- **TASK OBJECTIVE**: What follows is a set of records; give them all back exactly.

- **DATA FOR THIS TASK**:

- - - - -

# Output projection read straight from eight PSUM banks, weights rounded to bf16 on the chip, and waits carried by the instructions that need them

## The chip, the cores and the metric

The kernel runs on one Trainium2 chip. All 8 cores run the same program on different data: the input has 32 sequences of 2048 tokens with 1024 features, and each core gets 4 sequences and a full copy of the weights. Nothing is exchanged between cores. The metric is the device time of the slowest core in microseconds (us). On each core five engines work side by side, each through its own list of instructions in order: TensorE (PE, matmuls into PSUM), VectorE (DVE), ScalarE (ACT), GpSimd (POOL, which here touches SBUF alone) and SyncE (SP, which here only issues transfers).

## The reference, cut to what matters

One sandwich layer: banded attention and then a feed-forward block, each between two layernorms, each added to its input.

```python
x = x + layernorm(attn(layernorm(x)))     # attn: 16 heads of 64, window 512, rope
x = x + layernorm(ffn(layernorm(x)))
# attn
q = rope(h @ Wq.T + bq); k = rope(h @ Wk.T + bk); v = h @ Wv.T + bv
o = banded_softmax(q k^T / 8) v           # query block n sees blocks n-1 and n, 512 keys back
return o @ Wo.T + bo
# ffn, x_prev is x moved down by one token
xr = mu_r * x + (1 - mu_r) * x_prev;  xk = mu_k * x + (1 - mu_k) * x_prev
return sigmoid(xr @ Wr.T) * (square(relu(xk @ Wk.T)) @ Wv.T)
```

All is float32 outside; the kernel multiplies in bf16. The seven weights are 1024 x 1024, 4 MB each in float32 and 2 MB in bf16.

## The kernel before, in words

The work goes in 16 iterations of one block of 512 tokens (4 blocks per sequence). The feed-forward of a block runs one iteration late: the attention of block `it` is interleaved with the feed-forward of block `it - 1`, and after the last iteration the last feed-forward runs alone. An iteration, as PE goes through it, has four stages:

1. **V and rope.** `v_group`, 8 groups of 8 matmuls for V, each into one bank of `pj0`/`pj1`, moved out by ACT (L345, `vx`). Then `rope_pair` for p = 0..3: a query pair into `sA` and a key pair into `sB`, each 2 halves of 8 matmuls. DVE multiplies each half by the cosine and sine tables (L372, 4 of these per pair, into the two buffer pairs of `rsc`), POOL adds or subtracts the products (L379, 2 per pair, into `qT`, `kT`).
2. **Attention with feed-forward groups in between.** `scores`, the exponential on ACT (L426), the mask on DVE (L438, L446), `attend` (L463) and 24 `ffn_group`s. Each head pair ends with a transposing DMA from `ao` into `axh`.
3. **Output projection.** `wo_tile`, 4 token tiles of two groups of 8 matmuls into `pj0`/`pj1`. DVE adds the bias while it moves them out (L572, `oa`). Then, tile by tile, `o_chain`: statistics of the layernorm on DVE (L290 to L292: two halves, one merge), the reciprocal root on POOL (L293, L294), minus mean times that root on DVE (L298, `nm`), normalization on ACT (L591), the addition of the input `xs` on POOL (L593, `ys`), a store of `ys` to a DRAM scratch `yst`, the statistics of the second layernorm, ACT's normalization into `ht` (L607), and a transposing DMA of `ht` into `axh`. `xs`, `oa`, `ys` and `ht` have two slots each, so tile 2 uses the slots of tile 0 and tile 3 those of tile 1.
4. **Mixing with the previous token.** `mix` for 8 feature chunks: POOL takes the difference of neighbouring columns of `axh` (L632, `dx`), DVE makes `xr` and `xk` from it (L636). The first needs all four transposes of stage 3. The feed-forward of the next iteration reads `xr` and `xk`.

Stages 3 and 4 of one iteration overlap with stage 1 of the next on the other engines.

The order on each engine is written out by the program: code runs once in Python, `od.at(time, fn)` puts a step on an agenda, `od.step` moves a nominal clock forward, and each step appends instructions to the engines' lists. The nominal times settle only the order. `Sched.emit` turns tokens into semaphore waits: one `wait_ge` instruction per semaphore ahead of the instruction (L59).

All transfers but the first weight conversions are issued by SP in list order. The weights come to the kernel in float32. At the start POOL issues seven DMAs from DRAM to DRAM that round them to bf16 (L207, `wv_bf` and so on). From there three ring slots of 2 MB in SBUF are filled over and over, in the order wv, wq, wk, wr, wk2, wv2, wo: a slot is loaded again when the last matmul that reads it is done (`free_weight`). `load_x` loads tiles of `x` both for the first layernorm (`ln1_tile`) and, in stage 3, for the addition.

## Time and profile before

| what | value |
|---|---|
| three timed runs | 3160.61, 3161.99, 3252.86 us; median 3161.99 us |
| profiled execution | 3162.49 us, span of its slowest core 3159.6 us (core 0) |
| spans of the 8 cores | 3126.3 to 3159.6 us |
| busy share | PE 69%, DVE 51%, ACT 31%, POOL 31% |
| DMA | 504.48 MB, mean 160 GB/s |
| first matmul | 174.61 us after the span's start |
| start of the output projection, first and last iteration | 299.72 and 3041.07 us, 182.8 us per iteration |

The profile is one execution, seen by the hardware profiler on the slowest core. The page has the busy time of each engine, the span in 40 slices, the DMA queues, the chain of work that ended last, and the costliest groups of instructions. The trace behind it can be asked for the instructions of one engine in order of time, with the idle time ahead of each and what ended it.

- - - - -

- **ANSWER TO THE PROBLEM**:
# Output projection read straight from eight PSUM banks, weights rounded to bf16 on the chip, and waits carried by the instructions that need them

## The chip, the cores and the metric

The kernel runs on one Trainium2 chip. All 8 cores run the same program on different data: the input has 32 sequences of 2048 tokens with 1024 features, and each core gets 4 sequences and a full copy of the weights. Nothing is exchanged between cores. The metric is the device time of the slowest core in microseconds (us). On each core five engines work side by side, each through its own list of instructions in order: TensorE (PE, matmuls into PSUM), VectorE (DVE), ScalarE (ACT), GpSimd (POOL, which here touches SBUF alone) and SyncE (SP, which here only issues transfers).

## The reference, cut to what matters

One sandwich layer: banded attention and then a feed-forward block, each between two layernorms, each added to its input.

```python
x = x + layernorm(attn(layernorm(x)))     # attn: 16 heads of 64, window 512, rope
x = x + layernorm(ffn(layernorm(x)))
# attn
q = rope(h @ Wq.T + bq); k = rope(h @ Wk.T + bk); v = h @ Wv.T + bv
o = banded_softmax(q k^T / 8) v           # query block n sees blocks n-1 and n, 512 keys back
return o @ Wo.T + bo
# ffn, x_prev is x moved down by one token
xr = mu_r * x + (1 - mu_r) * x_prev;  xk = mu_k * x + (1 - mu_k) * x_prev
return sigmoid(xr @ Wr.T) * (square(relu(xk @ Wk.T)) @ Wv.T)
```

All is float32 outside; the kernel multiplies in bf16. The seven weights are 1024 x 1024, 4 MB each in float32 and 2 MB in bf16.

## The kernel before, in words

The work goes in 16 iterations of one block of 512 tokens (4 blocks per sequence). The feed-forward of a block runs one iteration late: the attention of block `it` is interleaved with the feed-forward of block `it - 1`, and after the last iteration the last feed-forward runs alone. An iteration, as PE goes through it, has four stages:

1. **V and rope.** `v_group`, 8 groups of 8 matmuls for V, each into one bank of `pj0`/`pj1`, moved out by ACT (L345, `vx`). Then `rope_pair` for p = 0..3: a query pair into `sA` and a key pair into `sB`, each 2 halves of 8 matmuls. DVE multiplies each half by the cosine and sine tables (L372, 4 of these per pair, into the two buffer pairs of `rsc`), POOL adds or subtracts the products (L379, 2 per pair, into `qT`, `kT`).
2. **Attention with feed-forward groups in between.** `scores`, the exponential on ACT (L426), the mask on DVE (L438, L446), `attend` (L463) and 24 `ffn_group`s. Each head pair ends with a transposing DMA from `ao` into `axh`.
3. **Output projection.** `wo_tile`, 4 token tiles of two groups of 8 matmuls into `pj0`/`pj1`. DVE adds the bias while it moves them out (L572, `oa`). Then, tile by tile, `o_chain`: statistics of the layernorm on DVE (L290 to L292: two halves, one merge), the reciprocal root on POOL (L293, L294), minus mean times that root on DVE (L298, `nm`), normalization on ACT (L591), the addition of the input `xs` on POOL (L593, `ys`), a store of `ys` to a DRAM scratch `yst`, the statistics of the second layernorm, ACT's normalization into `ht` (L607), and a transposing DMA of `ht` into `axh`. `xs`, `oa`, `ys` and `ht` have two slots each, so tile 2 uses the slots of tile 0 and tile 3 those of tile 1.
4. **Mixing with the previous token.** `mix` for 8 feature chunks: POOL takes the difference of neighbouring columns of `axh` (L632, `dx`), DVE makes `xr` and `xk` from it (L636). The first needs all four transposes of stage 3. The feed-forward of the next iteration reads `xr` and `xk`.

Stages 3 and 4 of one iteration overlap with stage 1 of the next on the other engines.

The order on each engine is written out by the program: code runs once in Python, `od.at(time, fn)` puts a step on an agenda, `od.step` moves a nominal clock forward, and each step appends instructions to the engines' lists. The nominal times settle only the order. `Sched.emit` turns tokens into semaphore waits: one `wait_ge` instruction per semaphore ahead of the instruction (L59).

All transfers but the first weight conversions are issued by SP in list order. The weights come to the kernel in float32. At the start POOL issues seven DMAs from DRAM to DRAM that round them to bf16 (L207, `wv_bf` and so on). From there three ring slots of 2 MB in SBUF are filled over and over, in the order wv, wq, wk, wr, wk2, wv2, wo: a slot is loaded again when the last matmul that reads it is done (`free_weight`). `load_x` loads tiles of `x` both for the first layernorm (`ln1_tile`) and, in stage 3, for the addition.

## Time and profile before

| what | value |
|---|---|
| three timed runs | 3160.61, 3161.99, 3252.86 us; median 3161.99 us |
| profiled execution | 3162.49 us, span of its slowest core 3159.6 us (core 0) |
| spans of the 8 cores | 3126.3 to 3159.6 us |
| busy share | PE 69%, DVE 51%, ACT 31%, POOL 31% |
| DMA | 504.48 MB, mean 160 GB/s |
| first matmul | 174.61 us after the span's start |
| start of the output projection, first and last iteration | 299.72 and 3041.07 us, 182.8 us per iteration |

The profile is one execution, seen by the hardware profiler on the slowest core. The page has the busy time of each engine, the span in 40 slices, the DMA queues, the chain of work that ended last, and the costliest groups of instructions. The trace behind it can be asked for the instructions of one engine in order of time, with the idle time ahead of each and what ended it.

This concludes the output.